=== What you are asked to do ===
Once you reach the line containing "5. Is the ACT" in the data below, restate each line word for word up to and including the one containing "with three slots.".

=== Source material ===
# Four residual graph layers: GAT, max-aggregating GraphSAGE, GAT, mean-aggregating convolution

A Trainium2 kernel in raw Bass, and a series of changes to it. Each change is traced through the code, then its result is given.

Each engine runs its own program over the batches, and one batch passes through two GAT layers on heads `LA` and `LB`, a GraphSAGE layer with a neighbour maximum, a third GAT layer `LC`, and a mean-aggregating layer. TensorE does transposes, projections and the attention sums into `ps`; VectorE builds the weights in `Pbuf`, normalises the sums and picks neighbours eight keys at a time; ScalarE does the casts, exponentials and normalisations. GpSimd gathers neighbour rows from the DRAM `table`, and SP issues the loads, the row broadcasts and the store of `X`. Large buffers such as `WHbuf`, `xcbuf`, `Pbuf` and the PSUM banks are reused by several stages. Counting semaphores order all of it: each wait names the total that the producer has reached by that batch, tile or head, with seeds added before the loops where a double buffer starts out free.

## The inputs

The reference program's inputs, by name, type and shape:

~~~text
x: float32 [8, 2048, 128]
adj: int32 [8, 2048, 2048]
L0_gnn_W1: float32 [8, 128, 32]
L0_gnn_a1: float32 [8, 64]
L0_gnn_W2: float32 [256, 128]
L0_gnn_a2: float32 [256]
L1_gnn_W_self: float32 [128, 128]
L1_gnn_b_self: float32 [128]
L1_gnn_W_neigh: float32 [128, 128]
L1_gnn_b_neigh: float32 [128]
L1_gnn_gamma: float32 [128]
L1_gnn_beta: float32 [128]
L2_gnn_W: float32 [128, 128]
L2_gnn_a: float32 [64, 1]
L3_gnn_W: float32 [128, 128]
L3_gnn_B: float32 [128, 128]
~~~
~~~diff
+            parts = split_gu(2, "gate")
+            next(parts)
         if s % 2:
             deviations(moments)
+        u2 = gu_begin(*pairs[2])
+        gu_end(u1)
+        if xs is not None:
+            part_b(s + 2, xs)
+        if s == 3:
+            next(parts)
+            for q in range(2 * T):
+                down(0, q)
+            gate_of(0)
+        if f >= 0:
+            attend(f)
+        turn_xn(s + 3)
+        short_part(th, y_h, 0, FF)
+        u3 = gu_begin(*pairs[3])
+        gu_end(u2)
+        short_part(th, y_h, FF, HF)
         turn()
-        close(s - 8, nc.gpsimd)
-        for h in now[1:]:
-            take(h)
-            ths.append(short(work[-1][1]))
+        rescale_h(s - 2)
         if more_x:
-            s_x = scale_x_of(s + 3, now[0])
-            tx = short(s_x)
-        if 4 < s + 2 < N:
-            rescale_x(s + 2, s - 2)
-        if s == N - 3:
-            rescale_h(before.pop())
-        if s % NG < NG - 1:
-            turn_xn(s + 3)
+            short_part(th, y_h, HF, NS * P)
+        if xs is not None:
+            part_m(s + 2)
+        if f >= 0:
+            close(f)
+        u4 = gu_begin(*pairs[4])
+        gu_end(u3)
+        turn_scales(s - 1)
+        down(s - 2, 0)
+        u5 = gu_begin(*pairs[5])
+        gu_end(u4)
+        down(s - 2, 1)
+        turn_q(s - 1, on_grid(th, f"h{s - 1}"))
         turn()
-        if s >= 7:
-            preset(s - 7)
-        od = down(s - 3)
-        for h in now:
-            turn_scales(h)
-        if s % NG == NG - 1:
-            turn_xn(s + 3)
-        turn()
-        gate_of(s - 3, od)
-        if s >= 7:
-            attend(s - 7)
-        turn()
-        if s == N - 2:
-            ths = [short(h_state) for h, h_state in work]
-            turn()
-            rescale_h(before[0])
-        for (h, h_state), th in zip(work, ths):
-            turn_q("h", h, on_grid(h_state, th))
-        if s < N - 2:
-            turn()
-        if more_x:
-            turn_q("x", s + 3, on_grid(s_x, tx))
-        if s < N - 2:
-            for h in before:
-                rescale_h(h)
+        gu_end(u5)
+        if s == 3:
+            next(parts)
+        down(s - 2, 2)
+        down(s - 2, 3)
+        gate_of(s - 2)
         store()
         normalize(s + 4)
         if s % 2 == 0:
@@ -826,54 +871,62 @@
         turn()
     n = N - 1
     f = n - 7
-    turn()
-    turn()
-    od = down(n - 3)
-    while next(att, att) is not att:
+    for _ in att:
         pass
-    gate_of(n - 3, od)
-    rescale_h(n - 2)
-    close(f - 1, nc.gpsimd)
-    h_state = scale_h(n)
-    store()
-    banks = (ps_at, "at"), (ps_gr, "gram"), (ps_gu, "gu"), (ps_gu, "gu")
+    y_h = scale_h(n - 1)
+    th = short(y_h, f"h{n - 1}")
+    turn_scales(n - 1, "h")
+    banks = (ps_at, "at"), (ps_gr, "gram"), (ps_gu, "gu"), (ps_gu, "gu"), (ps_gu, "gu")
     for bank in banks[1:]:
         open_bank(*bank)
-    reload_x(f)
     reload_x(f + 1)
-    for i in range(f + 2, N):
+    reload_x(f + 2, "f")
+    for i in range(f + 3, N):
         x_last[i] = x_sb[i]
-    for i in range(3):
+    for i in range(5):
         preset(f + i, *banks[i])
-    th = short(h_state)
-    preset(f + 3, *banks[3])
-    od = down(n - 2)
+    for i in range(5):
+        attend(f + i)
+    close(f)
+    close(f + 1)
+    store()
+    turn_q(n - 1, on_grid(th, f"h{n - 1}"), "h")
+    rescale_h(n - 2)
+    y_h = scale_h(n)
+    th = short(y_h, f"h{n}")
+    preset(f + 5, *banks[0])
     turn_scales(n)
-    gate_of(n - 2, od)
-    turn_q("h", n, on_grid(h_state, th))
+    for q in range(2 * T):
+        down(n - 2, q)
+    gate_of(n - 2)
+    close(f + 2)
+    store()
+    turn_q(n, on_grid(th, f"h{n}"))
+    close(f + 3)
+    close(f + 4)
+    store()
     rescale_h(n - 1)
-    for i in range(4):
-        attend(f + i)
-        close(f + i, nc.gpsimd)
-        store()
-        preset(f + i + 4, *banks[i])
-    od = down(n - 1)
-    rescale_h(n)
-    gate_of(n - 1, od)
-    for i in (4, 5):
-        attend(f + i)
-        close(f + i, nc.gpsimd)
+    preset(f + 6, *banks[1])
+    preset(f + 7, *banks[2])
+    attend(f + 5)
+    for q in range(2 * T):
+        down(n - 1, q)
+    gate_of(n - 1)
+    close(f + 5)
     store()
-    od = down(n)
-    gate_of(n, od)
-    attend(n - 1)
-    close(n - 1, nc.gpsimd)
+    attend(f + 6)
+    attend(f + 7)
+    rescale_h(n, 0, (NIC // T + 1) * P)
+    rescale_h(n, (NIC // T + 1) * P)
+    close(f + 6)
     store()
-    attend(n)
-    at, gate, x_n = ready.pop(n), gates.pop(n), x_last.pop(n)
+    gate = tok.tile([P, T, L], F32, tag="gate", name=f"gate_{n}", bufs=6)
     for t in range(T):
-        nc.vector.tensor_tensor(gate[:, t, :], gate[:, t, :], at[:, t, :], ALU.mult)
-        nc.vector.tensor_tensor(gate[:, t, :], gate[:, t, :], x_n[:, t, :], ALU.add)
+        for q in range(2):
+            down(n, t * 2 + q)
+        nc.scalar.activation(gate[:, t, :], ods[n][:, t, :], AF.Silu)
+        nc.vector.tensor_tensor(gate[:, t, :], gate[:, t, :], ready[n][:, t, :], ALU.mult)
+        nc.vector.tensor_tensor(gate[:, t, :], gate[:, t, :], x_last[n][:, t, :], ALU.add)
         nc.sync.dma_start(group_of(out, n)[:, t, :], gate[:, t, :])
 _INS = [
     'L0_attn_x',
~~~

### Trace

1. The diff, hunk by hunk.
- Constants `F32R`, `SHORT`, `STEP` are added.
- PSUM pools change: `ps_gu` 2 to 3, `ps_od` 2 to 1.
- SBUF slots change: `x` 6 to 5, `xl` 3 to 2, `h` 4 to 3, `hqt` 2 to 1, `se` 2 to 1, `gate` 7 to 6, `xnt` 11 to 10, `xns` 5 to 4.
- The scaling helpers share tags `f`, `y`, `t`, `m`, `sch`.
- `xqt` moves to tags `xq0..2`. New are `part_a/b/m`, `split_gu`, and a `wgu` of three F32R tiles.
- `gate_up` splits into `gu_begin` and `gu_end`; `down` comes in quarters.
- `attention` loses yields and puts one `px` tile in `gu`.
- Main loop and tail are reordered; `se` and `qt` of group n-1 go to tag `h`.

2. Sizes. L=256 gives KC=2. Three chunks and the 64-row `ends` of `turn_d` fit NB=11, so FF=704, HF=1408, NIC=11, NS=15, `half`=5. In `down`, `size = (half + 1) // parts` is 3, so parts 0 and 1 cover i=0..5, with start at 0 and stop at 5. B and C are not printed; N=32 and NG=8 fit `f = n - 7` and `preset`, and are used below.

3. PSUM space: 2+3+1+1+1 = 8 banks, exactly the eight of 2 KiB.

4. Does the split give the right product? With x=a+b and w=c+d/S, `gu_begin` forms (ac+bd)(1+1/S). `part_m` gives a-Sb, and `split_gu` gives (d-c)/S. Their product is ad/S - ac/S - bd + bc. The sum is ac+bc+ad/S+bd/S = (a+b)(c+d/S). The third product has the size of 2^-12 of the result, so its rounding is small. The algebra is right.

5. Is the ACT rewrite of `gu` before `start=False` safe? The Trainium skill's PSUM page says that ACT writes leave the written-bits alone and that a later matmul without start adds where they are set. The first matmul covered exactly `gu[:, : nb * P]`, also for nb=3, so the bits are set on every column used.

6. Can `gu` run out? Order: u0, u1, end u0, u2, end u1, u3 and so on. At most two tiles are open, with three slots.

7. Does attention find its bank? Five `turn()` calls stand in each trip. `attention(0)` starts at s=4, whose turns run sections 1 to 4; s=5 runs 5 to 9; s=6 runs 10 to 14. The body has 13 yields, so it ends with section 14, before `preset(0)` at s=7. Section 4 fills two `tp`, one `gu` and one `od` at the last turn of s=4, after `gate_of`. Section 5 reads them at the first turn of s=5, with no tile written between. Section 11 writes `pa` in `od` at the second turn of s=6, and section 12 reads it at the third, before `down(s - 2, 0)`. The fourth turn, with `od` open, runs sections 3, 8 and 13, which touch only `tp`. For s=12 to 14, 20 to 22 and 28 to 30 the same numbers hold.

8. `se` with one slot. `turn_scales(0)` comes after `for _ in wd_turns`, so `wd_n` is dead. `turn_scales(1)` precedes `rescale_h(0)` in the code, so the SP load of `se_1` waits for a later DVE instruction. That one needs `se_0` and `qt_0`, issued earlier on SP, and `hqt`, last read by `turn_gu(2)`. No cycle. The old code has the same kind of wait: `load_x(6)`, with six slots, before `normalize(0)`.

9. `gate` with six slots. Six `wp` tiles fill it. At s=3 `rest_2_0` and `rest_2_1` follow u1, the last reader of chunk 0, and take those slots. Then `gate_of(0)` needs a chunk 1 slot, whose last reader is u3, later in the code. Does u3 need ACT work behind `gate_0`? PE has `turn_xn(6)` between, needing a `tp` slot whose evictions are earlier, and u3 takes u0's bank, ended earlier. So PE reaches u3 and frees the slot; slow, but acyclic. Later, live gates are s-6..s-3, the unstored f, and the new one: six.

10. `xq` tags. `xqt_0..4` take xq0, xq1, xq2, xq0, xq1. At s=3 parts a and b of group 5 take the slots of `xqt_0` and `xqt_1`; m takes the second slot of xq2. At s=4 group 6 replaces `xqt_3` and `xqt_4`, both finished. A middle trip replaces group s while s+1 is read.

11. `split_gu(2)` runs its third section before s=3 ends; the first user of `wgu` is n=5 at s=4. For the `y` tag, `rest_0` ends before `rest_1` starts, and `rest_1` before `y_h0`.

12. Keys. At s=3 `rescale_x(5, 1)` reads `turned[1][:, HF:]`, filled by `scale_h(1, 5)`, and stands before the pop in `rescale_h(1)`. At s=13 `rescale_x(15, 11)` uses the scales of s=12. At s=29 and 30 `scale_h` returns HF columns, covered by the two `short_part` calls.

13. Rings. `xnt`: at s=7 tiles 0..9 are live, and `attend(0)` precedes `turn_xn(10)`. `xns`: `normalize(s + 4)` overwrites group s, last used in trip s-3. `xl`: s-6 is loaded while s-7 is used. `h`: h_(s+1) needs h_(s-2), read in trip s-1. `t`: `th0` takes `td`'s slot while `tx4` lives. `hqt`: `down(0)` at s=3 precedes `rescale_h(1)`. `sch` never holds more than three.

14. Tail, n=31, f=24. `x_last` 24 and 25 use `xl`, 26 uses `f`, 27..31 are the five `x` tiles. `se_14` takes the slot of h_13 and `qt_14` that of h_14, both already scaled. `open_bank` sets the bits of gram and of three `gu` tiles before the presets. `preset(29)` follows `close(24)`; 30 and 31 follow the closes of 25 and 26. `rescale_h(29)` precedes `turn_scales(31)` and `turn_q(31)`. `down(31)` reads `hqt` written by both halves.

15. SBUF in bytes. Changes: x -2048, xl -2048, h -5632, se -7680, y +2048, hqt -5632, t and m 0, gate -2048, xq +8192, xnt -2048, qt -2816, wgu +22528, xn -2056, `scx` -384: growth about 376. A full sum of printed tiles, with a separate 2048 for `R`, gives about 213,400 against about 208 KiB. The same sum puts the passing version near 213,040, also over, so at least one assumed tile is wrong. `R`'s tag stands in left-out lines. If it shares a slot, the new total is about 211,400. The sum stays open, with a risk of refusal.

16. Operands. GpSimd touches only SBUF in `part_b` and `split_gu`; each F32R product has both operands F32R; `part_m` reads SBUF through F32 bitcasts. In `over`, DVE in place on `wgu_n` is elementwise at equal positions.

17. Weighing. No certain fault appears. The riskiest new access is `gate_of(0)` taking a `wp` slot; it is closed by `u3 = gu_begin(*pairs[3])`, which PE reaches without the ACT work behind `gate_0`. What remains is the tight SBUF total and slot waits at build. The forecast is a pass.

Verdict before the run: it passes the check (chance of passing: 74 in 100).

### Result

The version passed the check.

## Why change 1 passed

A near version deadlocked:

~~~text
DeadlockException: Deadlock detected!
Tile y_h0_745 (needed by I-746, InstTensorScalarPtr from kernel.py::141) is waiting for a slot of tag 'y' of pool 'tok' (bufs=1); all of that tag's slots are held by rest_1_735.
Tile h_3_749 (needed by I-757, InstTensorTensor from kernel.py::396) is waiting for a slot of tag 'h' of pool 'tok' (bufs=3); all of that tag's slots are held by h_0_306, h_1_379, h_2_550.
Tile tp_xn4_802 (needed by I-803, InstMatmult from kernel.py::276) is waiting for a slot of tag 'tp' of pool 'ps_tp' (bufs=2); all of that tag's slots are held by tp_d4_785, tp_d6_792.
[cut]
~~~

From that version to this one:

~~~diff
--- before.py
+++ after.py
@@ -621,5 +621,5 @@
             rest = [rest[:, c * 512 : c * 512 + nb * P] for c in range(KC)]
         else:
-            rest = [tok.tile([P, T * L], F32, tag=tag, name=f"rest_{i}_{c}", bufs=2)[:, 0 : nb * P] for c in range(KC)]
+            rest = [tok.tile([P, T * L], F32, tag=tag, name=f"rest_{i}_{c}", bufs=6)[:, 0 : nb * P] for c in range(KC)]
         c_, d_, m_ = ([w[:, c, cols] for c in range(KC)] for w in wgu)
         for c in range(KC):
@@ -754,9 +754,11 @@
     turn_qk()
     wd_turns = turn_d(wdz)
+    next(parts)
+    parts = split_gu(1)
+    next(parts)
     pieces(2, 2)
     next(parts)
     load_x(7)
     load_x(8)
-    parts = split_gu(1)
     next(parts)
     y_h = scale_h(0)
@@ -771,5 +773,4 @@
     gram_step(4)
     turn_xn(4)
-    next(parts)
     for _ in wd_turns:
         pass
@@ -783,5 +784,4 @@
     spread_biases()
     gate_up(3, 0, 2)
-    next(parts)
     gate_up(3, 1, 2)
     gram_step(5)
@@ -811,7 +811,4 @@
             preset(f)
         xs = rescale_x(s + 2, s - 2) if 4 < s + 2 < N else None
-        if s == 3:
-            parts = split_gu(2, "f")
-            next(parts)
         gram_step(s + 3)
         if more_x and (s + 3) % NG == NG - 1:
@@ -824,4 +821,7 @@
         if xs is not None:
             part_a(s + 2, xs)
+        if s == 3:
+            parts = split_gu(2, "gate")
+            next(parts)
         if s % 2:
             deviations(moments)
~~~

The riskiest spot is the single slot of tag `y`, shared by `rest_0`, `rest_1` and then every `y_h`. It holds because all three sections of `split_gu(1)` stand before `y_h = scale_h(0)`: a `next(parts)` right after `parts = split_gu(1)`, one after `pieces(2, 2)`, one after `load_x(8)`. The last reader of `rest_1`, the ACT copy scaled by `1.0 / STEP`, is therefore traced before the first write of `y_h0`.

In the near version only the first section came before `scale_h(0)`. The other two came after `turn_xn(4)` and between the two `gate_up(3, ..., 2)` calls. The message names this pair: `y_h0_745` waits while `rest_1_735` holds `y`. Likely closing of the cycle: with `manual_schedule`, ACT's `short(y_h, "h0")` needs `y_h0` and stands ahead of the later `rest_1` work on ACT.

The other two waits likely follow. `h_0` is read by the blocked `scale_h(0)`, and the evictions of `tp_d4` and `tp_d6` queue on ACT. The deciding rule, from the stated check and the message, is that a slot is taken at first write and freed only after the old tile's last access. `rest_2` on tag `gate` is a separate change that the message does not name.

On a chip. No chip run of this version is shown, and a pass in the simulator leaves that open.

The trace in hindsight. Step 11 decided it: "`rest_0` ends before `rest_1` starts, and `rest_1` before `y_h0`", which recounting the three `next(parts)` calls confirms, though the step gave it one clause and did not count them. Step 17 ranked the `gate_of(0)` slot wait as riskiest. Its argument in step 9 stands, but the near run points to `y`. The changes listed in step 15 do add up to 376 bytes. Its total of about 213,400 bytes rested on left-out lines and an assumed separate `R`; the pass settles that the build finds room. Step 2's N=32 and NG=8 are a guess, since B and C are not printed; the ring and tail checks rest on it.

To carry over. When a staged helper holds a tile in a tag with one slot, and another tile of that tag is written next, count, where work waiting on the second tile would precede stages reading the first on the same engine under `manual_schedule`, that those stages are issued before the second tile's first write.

=== Exercise output ===
5. Is the ACT rewrite of `gu` before `start=False` safe? The Trainium skill's PSUM page says that ACT writes leave the written-bits alone and that a later matmul without start adds where they are set. The first matmul covered exactly `gu[:, : nb * P]`, also for nb=3, so the bits are set on every column used.

6. Can `gu` run out? Order: u0, u1, end u0, u2, end u1, u3 and so on. At most two tiles are open, with three slots.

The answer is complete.